Extremist Holger G. (C) is brought to his arraingment at the Federal Court of Justice in Karlsruhe, Germany, November 14, 2011.

The latest issue of the Weekly Standard gives everyone the chance to play a game called “What if it happened in America?”

What if in America there was a gang of neo-Nazis who, over the course of 14 years, murdered 10 people, nine of them “foreigners” and one a policewoman? What if the gang had also carried out a nail-bomb attack in an immigrant neighborhood? What if immigrant (in this case, Turkish) households and apartments were attacked with Molotov cocktails and spray-painted with Nazi SS symbols?

What if the authorities had resolutely maintained that the motive for these crimes was mysterious—ignoring the obvious fact that (almost) all of the victims had one thing in common? What if the gang responsible had been known to the police for years? What if, after two members of the gang were cornered and killed themselves after committing a bank robbery, credible allegations emerged that at least one of them may have been an informant for the intelligence services and might be linked with an intelligence officer with well-attested Nazi sympathies?

If those events had happened in the United States, the European media would have been all over it.

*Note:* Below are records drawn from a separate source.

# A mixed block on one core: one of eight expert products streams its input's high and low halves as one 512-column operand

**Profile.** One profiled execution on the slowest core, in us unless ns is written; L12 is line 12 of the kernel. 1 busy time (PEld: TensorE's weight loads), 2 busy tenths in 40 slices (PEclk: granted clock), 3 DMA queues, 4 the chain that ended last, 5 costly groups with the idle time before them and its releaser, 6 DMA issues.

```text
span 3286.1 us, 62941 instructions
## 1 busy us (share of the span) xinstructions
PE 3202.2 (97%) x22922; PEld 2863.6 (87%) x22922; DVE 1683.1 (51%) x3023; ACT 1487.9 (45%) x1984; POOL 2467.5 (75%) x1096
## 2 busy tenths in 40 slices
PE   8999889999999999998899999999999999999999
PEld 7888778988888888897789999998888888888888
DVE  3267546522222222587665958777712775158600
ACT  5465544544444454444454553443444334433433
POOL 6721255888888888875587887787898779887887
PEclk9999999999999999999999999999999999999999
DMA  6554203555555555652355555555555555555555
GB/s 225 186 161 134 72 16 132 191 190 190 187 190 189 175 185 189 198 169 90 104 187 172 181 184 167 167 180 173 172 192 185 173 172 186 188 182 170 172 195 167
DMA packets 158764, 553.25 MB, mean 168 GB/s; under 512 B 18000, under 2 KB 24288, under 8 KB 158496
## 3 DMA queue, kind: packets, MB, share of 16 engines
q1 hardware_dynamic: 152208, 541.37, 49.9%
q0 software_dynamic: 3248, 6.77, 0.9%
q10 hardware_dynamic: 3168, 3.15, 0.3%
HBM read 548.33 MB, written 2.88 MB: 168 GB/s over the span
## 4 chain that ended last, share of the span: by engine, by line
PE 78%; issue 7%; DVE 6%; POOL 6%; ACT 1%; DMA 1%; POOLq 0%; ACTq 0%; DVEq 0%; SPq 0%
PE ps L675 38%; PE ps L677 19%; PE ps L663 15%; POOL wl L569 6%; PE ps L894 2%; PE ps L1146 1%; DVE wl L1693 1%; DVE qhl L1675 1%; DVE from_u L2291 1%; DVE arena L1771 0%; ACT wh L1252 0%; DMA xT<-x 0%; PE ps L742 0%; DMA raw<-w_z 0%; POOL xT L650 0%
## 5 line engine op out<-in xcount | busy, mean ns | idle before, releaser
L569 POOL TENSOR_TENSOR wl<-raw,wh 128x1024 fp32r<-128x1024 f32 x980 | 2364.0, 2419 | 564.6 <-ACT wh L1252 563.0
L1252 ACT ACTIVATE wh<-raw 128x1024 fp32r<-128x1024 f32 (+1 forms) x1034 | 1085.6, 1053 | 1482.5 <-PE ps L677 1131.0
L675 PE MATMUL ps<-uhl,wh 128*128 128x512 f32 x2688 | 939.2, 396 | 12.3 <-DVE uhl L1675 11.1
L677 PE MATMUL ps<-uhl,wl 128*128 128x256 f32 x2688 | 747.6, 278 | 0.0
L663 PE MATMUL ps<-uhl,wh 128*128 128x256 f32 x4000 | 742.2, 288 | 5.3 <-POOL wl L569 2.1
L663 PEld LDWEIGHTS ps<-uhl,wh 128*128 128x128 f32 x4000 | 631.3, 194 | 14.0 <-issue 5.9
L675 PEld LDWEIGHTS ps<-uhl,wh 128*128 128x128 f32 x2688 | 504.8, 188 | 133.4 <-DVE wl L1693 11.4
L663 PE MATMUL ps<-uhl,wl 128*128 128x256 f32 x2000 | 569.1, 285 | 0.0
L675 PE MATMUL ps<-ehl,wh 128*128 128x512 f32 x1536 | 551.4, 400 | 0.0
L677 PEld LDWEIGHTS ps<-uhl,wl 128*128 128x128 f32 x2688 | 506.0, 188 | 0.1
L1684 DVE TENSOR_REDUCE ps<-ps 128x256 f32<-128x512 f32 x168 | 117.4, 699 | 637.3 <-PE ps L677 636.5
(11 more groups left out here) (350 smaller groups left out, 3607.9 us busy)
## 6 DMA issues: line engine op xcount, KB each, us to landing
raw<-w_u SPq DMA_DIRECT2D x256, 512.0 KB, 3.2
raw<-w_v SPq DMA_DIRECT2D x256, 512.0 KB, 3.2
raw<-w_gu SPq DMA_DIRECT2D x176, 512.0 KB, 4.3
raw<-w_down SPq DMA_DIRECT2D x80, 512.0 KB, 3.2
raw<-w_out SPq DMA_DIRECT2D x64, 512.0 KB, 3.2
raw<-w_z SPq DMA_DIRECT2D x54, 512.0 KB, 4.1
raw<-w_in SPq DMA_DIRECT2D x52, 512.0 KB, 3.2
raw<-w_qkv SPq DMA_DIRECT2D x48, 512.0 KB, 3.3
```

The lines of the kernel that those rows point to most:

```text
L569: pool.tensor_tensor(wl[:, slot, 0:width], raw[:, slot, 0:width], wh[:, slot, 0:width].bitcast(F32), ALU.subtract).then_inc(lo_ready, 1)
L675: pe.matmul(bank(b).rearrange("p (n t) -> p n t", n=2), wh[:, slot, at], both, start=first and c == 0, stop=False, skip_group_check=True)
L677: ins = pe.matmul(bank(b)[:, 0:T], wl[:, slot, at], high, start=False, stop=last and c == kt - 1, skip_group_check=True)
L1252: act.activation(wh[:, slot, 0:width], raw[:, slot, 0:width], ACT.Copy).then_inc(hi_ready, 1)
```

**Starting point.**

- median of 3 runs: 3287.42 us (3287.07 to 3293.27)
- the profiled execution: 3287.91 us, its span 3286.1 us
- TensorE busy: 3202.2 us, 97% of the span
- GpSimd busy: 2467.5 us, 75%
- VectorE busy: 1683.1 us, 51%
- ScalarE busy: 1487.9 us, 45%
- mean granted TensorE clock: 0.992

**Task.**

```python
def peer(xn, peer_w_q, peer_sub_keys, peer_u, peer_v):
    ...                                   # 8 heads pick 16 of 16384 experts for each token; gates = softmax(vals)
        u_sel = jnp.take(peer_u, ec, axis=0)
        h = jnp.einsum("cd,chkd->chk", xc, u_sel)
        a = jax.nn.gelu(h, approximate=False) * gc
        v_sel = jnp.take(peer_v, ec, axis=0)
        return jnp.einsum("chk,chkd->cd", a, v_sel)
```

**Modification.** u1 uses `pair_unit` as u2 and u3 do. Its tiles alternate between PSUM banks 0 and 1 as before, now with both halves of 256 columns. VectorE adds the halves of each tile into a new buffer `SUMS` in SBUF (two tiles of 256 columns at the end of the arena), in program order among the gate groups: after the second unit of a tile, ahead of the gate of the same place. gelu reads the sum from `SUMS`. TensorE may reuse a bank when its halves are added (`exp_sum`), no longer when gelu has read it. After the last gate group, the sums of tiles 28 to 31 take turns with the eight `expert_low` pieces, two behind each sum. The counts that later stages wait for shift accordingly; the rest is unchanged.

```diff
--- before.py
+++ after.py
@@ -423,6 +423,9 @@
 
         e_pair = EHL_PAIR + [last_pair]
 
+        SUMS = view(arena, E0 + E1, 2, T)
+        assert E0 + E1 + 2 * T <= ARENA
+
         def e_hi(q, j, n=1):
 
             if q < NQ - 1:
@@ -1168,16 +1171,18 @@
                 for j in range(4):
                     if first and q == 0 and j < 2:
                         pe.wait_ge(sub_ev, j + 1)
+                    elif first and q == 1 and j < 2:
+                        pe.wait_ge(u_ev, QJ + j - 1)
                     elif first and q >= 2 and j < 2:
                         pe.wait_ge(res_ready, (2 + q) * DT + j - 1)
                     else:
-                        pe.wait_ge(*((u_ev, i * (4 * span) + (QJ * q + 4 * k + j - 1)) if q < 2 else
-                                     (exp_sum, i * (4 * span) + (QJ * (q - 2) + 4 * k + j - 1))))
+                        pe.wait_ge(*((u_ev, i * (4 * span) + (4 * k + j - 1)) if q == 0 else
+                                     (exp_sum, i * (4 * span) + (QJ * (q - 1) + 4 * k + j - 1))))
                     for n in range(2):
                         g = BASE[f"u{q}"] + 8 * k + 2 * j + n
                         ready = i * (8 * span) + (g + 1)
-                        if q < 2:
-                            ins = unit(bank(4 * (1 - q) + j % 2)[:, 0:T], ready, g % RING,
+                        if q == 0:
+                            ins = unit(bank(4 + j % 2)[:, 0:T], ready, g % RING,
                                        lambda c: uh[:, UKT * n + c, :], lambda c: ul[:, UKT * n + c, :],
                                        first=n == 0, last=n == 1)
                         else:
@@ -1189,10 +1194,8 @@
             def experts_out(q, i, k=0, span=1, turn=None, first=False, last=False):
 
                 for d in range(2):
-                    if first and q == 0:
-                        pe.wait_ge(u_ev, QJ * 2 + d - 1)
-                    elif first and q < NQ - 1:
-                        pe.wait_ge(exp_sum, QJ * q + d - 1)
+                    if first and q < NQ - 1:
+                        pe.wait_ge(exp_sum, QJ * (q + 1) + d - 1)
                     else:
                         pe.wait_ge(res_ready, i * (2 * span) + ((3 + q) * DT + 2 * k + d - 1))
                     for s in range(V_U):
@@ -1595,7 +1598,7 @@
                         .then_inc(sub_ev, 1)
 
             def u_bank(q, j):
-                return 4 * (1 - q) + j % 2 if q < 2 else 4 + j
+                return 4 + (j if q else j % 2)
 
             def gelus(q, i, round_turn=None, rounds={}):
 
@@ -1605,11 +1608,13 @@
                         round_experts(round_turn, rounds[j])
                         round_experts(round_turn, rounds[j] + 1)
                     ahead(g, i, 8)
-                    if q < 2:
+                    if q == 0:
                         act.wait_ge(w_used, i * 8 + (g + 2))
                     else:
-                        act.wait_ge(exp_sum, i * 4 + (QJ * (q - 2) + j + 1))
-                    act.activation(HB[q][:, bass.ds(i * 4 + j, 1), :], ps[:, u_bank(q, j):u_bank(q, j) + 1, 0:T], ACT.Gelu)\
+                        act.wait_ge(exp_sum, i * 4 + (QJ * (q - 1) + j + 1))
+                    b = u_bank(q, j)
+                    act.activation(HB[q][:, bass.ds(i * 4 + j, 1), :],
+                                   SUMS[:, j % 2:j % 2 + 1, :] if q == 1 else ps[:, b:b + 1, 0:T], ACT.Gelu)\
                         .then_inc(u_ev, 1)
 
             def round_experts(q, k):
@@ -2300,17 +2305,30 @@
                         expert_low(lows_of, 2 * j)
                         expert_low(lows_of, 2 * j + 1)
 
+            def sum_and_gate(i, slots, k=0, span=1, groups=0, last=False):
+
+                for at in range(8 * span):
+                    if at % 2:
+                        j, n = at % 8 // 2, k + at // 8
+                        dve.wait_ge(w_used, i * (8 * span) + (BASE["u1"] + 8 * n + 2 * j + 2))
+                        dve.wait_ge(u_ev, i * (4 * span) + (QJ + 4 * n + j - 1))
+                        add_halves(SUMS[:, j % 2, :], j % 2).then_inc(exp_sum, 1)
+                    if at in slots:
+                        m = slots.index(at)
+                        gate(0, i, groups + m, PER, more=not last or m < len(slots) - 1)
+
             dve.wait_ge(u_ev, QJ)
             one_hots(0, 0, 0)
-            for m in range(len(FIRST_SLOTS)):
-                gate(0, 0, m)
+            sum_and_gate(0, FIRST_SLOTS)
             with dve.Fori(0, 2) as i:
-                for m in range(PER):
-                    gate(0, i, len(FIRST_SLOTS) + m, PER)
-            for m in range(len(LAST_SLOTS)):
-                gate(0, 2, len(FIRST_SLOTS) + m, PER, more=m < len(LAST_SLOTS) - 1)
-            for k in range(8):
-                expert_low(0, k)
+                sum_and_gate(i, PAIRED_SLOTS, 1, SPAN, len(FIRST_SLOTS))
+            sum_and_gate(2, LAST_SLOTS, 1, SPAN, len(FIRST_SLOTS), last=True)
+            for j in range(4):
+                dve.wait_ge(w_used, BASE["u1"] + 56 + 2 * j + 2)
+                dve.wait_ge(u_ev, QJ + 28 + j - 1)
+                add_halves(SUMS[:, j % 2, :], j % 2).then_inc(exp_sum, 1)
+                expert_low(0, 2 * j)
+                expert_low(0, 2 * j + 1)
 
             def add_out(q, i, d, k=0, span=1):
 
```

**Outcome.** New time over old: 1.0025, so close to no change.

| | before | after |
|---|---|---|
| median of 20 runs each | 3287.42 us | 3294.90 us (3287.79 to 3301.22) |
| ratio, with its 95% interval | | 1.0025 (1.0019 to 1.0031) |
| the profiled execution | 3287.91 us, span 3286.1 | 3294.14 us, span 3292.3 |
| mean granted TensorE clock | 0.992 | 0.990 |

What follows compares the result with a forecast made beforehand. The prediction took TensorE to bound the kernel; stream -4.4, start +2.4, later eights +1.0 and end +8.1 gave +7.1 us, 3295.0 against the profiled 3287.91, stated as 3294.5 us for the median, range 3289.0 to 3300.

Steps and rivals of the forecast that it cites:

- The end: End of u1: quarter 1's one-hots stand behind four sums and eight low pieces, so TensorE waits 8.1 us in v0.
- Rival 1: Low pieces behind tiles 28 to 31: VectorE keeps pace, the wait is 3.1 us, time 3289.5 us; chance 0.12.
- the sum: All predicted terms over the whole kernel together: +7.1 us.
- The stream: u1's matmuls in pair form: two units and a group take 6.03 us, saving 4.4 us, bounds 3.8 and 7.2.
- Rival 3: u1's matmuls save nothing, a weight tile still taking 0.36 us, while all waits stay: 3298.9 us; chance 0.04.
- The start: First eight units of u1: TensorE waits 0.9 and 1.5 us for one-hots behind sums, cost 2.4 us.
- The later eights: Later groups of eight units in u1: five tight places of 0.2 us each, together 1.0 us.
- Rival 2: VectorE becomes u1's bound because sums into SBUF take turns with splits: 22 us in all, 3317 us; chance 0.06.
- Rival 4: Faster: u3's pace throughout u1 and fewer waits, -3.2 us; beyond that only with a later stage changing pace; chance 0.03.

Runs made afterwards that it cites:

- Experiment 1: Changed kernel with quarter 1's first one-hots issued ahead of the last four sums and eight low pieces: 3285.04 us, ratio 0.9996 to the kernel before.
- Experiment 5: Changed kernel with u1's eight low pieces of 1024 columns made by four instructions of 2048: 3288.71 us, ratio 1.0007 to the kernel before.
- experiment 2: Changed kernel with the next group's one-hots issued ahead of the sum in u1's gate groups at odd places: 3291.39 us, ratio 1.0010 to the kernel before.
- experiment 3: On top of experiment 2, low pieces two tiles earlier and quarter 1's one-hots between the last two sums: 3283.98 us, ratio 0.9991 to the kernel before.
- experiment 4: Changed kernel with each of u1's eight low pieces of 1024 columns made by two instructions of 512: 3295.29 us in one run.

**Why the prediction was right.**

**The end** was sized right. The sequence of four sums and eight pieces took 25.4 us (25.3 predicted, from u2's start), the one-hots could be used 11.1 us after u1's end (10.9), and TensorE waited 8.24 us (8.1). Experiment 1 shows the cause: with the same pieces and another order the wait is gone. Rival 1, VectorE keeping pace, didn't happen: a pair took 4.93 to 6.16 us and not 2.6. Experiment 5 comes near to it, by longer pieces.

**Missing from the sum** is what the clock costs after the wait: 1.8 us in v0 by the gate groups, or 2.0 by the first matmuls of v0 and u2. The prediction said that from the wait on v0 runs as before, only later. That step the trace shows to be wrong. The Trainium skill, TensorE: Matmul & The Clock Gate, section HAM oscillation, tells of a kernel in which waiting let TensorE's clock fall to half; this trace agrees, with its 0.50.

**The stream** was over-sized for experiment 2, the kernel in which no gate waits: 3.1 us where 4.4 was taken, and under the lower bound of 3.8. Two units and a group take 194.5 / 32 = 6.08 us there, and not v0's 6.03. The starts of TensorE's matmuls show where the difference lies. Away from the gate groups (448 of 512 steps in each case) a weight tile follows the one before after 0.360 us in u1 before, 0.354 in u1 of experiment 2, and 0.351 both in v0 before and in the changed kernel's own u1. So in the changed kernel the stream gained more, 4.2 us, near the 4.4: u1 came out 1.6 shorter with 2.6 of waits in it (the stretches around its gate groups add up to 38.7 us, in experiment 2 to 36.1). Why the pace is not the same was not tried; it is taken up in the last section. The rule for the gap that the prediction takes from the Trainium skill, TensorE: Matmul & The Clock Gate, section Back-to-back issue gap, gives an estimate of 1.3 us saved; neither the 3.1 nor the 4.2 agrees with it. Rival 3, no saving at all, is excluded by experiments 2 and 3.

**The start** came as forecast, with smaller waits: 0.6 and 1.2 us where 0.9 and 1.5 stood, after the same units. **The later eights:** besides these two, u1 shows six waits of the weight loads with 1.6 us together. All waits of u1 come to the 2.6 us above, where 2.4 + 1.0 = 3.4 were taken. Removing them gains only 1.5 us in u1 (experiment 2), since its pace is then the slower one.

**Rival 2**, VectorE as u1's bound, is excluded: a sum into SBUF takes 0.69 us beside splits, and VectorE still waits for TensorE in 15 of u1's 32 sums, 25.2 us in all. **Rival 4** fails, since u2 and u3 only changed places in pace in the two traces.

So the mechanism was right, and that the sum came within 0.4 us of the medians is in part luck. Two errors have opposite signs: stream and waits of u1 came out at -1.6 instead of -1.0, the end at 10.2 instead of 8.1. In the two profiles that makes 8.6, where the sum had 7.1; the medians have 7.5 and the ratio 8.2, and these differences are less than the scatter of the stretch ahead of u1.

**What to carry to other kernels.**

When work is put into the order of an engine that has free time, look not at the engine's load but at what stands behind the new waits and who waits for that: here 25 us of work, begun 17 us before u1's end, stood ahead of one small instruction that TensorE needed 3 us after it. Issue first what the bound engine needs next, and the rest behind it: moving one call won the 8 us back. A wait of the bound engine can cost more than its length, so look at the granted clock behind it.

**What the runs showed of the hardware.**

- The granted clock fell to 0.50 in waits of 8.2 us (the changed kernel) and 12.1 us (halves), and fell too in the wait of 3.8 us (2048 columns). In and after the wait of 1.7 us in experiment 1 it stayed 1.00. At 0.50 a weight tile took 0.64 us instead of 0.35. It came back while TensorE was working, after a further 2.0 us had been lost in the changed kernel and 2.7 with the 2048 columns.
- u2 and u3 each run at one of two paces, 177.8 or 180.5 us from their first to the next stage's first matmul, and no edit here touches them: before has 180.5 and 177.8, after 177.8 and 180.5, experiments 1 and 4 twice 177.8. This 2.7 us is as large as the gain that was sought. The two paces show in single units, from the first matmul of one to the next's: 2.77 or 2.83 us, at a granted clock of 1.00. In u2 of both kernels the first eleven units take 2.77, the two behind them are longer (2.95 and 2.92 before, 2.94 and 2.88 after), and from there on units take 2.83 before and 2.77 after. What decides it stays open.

They would deploy it to demonstrate the rise of fascism in America, mutter darkly about government conspiracies, and decry religion, conservatives, the corporate media, the CIA, and everything else they don’t like about the U.S. And, of course, The New York Times would have chipped in with yards worth of earnest column inches about the fundamental intolerance of American society in general and Republicans in particular.

That is the story that John Rosenthal tells in the latest issue of the Weekly Standard, except he tells it about Germany, where these events actually happened. But since they happened in Germany, not America, what we get is, well, a good story in the Standard, but apart from that, nothing. No big European media campaign about evil conservatives, no domestic American hand-wringing in the Times.

The lesson to take away from this is not, of course, that Germany is on the verge of fascism. It is that Germany has (to put it concisely) a complicated history when it comes to matters of ethnicity and that a lot of foreign and even domestic media coverage of the U.S. is really nothing more than the projection of the anxieties and concerns of others, and particularly of Europeans, onto us.